#### PROBLEM STATEMENT
Below are some records; find each line that carries the word "time" and copy it.

#### PROVIDED DATA
•••••

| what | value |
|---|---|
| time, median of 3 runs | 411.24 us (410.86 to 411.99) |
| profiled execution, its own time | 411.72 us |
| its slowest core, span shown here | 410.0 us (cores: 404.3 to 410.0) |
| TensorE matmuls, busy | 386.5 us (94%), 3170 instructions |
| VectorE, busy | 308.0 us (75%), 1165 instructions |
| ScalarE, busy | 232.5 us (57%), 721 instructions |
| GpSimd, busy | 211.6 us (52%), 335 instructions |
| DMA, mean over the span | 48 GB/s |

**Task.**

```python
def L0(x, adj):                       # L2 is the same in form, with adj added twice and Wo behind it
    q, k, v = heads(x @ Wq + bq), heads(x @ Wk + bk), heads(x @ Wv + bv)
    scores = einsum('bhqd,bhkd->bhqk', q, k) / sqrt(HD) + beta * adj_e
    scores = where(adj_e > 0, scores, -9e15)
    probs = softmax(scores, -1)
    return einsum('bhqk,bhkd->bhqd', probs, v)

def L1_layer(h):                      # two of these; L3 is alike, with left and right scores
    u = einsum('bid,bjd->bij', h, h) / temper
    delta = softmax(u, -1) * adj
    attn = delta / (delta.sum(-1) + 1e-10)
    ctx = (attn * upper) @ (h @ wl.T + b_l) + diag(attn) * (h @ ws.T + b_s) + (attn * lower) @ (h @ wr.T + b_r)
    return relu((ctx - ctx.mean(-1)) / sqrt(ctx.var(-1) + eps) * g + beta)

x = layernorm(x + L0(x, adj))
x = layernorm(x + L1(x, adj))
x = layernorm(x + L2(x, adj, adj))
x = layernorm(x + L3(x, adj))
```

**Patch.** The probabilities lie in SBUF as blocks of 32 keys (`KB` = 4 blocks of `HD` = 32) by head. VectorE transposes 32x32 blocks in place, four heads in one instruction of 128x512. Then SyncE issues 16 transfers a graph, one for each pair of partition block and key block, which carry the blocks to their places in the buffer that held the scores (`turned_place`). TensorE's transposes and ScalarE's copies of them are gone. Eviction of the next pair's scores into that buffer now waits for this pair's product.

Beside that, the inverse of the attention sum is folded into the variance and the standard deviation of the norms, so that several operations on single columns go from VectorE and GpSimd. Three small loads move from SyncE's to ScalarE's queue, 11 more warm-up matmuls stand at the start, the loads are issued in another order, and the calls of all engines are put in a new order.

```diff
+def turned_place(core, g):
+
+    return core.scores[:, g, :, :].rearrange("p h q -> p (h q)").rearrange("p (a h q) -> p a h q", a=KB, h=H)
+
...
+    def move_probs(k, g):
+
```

•••••

#### RESPONSE
| time, median of 3 runs | 411.24 us (410.86 to 411.99) |
| profiled execution, its own time | 411.72 us |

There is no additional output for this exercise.